Task input.
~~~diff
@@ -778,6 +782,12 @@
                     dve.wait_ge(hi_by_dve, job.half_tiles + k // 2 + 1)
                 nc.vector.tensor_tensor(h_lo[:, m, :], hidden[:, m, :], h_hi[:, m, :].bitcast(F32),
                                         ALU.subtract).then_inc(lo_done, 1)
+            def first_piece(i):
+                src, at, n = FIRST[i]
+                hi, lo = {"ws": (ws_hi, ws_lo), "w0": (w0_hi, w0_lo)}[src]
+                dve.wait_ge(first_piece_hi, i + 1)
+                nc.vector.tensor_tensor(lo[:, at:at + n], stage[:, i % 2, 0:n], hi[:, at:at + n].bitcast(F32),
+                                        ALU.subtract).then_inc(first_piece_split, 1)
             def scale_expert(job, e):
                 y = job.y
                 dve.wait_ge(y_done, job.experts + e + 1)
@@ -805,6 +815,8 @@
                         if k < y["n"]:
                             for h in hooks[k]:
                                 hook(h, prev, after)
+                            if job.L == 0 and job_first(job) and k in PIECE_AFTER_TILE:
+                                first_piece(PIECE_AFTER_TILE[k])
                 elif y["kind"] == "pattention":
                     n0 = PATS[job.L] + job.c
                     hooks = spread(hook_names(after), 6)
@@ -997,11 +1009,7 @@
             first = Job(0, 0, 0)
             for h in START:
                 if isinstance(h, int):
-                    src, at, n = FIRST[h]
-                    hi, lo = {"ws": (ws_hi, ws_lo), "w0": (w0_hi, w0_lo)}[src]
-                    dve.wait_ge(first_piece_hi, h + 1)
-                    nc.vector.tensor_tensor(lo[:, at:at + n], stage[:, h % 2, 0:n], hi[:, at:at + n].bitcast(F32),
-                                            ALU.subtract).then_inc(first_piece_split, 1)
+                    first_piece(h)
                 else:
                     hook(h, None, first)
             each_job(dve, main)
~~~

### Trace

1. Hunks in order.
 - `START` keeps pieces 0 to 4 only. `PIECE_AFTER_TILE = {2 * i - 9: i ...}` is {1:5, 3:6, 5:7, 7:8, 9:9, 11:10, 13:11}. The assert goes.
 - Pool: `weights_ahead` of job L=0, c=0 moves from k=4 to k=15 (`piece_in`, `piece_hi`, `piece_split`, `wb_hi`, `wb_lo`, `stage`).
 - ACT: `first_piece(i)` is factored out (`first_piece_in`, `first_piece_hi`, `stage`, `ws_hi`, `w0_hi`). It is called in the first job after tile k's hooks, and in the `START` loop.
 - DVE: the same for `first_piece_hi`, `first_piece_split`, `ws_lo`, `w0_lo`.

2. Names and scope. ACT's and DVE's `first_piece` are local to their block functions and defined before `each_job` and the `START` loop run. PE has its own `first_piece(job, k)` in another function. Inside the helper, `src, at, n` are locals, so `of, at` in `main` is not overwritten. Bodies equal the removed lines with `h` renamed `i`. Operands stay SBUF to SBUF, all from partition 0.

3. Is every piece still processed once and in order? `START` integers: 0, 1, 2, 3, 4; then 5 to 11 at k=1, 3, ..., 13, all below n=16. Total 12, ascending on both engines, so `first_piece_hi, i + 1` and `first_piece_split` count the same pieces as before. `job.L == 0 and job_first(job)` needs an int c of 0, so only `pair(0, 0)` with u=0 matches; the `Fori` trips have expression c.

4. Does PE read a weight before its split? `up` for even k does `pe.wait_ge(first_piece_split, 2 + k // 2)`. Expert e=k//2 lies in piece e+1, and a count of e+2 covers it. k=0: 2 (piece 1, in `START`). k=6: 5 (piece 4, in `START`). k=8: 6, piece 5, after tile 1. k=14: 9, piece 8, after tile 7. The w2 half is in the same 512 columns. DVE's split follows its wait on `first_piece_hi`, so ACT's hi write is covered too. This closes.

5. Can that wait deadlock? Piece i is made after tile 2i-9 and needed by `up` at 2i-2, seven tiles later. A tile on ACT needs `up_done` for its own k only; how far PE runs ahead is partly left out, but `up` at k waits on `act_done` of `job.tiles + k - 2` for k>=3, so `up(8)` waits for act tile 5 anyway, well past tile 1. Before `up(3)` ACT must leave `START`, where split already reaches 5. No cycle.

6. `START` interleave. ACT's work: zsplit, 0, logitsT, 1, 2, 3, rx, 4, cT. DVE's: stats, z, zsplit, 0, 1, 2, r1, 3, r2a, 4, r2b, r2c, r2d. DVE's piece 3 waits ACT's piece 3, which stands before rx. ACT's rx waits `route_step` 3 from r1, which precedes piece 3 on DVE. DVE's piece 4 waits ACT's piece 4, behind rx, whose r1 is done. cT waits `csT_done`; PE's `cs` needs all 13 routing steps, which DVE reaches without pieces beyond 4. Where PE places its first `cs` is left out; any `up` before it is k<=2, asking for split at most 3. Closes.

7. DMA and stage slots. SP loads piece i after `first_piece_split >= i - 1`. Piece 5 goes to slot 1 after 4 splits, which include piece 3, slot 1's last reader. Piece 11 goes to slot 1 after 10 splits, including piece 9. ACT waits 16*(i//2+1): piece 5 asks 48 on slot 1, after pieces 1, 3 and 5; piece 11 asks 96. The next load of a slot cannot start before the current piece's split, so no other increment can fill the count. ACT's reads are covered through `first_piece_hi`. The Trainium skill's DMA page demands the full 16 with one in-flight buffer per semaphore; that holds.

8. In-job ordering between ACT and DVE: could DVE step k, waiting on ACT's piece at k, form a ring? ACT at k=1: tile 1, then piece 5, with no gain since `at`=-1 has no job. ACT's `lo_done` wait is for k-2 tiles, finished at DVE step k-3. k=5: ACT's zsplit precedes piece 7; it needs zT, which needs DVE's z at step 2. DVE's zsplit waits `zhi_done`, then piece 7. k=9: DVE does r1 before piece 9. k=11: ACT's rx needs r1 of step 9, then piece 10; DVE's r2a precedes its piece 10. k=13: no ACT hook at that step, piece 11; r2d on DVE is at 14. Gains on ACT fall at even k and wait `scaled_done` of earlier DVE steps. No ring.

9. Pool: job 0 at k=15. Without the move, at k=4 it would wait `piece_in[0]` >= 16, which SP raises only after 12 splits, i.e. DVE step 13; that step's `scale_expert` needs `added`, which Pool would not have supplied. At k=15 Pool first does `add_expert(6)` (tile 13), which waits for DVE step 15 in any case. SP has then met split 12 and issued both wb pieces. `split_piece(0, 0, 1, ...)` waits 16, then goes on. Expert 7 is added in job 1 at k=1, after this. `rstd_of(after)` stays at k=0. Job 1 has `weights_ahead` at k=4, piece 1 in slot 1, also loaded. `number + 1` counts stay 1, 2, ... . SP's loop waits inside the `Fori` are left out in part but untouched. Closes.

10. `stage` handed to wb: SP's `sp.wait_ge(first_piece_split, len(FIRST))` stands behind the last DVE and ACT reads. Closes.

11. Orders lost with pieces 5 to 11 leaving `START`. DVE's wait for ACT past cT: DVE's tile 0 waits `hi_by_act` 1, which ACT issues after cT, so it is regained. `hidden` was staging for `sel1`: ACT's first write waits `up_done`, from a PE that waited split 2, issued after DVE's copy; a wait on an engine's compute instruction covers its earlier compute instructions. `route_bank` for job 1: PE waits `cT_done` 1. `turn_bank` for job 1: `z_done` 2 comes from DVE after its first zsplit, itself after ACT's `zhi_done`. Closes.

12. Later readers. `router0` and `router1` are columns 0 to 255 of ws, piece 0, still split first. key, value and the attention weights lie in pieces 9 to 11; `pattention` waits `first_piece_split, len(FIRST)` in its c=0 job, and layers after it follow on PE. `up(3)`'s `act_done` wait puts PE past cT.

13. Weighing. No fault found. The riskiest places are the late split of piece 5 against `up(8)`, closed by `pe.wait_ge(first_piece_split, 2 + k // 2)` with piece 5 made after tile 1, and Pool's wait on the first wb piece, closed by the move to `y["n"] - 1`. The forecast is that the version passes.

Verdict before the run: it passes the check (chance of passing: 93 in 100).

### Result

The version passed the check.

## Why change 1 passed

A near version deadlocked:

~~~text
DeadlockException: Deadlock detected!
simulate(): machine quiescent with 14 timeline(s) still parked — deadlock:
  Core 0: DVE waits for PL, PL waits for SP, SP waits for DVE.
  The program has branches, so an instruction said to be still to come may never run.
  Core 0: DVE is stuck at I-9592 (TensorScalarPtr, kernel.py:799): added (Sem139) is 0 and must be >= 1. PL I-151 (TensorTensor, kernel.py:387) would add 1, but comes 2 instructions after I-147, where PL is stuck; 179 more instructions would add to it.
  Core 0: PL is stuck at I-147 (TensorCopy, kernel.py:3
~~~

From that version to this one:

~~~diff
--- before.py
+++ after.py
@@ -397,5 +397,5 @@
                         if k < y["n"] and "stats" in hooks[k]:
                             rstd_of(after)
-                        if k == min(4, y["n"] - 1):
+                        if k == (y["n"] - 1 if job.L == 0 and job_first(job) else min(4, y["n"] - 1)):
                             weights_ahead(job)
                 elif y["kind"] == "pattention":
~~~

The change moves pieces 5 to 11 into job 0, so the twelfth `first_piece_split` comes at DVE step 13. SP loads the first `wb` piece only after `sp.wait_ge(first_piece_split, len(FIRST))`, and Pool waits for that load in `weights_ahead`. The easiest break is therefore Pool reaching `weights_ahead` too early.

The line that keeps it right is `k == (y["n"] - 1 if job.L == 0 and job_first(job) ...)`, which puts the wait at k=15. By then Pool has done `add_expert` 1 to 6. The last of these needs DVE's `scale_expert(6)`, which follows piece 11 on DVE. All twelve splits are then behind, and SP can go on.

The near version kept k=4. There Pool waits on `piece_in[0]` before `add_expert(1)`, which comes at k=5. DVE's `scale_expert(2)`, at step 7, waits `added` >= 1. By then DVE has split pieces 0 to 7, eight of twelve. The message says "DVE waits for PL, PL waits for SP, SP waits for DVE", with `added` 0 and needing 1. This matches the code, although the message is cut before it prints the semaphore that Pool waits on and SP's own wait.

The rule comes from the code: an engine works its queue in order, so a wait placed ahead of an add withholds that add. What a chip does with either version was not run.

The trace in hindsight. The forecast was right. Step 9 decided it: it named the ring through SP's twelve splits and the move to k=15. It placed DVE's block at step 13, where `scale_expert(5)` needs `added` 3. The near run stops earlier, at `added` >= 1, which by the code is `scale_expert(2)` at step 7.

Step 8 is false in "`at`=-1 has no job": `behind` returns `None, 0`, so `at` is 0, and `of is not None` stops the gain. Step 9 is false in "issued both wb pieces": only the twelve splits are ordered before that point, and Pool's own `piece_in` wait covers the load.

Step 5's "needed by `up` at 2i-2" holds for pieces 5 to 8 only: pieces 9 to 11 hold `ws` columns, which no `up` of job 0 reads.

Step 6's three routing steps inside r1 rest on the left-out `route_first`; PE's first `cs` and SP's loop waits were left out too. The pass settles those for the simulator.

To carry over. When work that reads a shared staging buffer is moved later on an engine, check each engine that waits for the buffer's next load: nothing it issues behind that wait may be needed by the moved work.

...

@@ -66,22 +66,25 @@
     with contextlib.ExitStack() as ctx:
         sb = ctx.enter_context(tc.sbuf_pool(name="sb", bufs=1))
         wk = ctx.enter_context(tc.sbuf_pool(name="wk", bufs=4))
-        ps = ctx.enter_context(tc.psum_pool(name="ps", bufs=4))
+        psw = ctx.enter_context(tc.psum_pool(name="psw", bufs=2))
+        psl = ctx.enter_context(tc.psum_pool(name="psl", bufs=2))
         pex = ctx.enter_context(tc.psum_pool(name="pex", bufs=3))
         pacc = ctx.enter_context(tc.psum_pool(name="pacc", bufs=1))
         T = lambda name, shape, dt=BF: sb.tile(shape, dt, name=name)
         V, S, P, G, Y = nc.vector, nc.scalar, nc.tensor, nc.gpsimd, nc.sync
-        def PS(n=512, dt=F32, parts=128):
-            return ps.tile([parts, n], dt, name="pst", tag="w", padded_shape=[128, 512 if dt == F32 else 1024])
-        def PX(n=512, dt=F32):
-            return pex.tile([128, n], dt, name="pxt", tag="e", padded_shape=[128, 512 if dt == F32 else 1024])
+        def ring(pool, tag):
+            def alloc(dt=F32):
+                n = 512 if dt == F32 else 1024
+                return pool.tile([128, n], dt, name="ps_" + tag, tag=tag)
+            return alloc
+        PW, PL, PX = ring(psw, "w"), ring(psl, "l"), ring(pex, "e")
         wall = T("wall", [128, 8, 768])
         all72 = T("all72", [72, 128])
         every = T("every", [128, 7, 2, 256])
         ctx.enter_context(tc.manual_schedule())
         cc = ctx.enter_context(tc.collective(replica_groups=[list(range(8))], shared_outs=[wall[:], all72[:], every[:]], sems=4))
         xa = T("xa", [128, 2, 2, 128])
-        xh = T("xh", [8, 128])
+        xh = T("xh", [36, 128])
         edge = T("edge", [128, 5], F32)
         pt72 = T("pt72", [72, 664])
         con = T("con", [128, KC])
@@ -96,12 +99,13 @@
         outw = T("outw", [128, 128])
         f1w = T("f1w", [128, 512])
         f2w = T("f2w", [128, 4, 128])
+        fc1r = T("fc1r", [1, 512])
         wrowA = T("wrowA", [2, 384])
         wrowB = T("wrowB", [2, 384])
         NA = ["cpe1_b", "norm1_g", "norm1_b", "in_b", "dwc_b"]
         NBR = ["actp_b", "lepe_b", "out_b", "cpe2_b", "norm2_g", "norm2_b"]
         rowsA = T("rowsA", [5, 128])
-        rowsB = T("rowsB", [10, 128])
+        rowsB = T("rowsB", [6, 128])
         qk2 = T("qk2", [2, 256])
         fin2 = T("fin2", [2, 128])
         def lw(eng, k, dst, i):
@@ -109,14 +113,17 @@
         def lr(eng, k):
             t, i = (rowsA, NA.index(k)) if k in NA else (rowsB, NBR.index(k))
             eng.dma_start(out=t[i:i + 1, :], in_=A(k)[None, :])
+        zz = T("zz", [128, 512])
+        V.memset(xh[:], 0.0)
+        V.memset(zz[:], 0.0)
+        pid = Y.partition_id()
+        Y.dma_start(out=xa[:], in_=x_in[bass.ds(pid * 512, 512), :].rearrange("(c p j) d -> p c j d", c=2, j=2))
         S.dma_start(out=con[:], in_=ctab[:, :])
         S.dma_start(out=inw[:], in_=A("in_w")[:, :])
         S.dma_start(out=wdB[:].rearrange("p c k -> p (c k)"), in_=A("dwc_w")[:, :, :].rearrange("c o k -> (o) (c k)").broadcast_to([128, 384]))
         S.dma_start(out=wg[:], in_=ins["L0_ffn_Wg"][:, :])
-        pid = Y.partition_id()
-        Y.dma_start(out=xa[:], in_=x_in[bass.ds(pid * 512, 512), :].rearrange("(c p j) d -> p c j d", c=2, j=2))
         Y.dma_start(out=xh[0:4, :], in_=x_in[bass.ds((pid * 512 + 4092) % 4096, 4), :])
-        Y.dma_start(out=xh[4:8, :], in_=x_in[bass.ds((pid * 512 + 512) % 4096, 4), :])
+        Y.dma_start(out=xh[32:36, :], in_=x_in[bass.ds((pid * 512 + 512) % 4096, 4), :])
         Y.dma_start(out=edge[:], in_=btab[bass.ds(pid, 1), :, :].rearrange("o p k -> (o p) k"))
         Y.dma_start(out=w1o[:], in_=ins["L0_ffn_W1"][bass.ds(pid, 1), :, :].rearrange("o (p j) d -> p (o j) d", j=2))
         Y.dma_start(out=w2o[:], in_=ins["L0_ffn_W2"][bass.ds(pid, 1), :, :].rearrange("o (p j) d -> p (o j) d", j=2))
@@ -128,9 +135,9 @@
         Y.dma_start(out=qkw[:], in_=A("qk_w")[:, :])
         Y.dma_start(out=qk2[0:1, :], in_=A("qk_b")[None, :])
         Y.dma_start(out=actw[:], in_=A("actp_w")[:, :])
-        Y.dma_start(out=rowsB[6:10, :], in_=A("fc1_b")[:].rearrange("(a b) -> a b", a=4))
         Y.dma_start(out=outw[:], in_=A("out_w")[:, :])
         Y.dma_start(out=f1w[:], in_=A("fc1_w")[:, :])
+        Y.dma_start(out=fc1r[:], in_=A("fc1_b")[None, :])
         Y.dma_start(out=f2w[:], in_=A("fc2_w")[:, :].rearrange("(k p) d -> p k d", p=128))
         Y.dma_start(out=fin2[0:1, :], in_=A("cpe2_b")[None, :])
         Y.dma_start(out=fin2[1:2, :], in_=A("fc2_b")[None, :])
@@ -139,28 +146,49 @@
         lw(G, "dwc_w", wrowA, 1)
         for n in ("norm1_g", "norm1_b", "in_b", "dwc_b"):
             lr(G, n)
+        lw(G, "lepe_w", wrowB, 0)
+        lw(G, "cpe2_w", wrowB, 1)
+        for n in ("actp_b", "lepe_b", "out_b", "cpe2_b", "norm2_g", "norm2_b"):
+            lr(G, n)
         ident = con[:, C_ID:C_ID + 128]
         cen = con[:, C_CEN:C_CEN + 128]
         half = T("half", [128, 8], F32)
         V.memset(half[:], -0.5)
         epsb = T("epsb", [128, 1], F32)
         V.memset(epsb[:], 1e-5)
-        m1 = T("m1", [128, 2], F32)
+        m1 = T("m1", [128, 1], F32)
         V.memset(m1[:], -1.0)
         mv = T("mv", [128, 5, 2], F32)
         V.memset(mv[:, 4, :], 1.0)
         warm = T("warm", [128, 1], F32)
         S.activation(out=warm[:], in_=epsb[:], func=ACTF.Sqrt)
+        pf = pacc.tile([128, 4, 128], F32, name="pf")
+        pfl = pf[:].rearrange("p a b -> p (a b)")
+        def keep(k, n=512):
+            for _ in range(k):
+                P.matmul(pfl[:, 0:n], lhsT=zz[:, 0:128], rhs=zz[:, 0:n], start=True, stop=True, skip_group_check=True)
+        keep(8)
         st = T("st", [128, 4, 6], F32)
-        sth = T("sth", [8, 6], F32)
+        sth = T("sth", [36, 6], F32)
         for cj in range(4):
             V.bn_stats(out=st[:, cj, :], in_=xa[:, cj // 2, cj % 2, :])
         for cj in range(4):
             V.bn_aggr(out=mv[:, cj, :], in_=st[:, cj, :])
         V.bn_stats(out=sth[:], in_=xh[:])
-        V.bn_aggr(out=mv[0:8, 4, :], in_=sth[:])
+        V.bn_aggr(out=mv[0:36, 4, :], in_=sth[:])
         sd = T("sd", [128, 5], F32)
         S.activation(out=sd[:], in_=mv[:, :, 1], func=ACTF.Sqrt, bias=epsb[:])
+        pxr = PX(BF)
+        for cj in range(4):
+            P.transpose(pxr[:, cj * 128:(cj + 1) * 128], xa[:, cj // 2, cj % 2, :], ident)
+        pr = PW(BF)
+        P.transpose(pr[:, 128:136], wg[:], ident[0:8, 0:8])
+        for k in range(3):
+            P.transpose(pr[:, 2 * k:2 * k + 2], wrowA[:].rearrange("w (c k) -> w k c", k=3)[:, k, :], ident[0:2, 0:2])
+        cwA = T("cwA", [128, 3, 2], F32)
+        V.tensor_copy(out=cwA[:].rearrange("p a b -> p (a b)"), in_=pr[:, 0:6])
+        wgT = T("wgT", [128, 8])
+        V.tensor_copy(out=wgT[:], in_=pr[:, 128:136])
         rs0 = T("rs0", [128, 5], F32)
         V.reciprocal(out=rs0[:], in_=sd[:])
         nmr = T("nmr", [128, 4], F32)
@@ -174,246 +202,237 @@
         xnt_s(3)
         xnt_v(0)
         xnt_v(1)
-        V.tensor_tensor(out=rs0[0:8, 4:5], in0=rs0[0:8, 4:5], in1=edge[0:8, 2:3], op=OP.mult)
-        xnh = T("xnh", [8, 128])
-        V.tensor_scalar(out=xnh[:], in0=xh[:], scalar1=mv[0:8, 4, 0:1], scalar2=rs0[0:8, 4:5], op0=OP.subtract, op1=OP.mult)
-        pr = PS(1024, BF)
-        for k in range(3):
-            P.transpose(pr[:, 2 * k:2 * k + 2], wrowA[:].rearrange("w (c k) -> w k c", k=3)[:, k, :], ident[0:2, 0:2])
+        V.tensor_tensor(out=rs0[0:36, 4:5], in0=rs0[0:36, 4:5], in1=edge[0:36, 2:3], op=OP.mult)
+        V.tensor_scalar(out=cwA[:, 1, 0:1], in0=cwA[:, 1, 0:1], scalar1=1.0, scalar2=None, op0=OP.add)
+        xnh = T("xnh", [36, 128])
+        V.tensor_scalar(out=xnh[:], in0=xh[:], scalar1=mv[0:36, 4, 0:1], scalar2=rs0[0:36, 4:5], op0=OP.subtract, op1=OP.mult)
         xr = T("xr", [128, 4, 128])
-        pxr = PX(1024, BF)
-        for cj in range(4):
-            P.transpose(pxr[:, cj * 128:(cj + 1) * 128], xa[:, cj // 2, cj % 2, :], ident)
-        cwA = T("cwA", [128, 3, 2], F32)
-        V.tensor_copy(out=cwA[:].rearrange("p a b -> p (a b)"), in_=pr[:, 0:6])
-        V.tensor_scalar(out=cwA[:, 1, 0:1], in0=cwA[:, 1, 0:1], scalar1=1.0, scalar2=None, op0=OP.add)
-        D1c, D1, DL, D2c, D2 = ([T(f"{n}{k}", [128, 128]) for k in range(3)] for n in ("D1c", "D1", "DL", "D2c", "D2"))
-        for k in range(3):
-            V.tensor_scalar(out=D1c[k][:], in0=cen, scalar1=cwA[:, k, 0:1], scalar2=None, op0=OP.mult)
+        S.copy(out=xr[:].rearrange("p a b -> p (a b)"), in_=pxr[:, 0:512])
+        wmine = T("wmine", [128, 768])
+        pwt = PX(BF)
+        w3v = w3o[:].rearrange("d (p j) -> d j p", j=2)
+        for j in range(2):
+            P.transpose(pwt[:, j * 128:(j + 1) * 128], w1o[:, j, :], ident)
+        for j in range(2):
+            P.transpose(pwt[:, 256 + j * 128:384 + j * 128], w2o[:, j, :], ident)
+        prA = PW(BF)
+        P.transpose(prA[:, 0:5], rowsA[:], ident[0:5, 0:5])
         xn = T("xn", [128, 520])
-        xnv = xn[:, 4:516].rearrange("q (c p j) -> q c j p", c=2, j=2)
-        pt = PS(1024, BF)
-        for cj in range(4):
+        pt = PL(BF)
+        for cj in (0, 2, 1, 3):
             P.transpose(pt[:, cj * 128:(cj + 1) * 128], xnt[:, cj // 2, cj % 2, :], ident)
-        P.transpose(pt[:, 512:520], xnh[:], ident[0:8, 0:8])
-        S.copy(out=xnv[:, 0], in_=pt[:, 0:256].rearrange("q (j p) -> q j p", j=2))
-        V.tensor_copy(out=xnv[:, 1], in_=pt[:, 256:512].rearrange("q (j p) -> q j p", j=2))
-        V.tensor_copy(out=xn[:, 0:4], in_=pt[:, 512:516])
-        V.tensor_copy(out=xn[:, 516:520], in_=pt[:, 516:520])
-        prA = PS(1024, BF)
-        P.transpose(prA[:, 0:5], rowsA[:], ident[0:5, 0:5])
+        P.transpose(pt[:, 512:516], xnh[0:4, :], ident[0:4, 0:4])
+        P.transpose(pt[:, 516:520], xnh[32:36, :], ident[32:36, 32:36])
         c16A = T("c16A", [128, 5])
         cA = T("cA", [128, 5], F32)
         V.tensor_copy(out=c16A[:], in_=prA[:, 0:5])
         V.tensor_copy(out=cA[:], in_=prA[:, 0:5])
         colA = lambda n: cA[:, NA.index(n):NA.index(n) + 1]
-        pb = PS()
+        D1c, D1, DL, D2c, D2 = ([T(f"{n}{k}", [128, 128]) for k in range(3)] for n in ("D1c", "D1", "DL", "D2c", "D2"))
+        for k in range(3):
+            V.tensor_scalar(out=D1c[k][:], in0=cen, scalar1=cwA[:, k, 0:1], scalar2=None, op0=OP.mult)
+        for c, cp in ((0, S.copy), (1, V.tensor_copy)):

What you will do. All lines above with "write" in them should be returned.

Result of this exercise.
4. Does PE read a weight before its split? `up` for even k does `pe.wait_ge(first_piece_split, 2 + k // 2)`. Expert e=k//2 lies in piece e+1, and a count of e+2 covers it. k=0: 2 (piece 1, in `START`). k=6: 5 (piece 4, in `START`). k=8: 6, piece 5, after tile 1. k=14: 9, piece 8, after tile 7. The w2 half is in the same 512 columns. DVE's split follows its wait on `first_piece_hi`, so ACT's hi write is covered too. This closes.
11. Orders lost with pieces 5 to 11 leaving `START`. DVE's wait for ACT past cT: DVE's tile 0 waits `hi_by_act` 1, which ACT issues after cT, so it is regained. `hidden` was staging for `sel1`: ACT's first write waits `up_done`, from a PE that waited split 2, issued after DVE's copy; a wait on an engine's compute instruction covers its earlier compute instructions. `route_bank` for job 1: PE waits `cT_done` 1. `turn_bank` for job 1: `z_done` 2 comes from DVE after its first zsplit, itself after ACT's `zhi_done`. Closes.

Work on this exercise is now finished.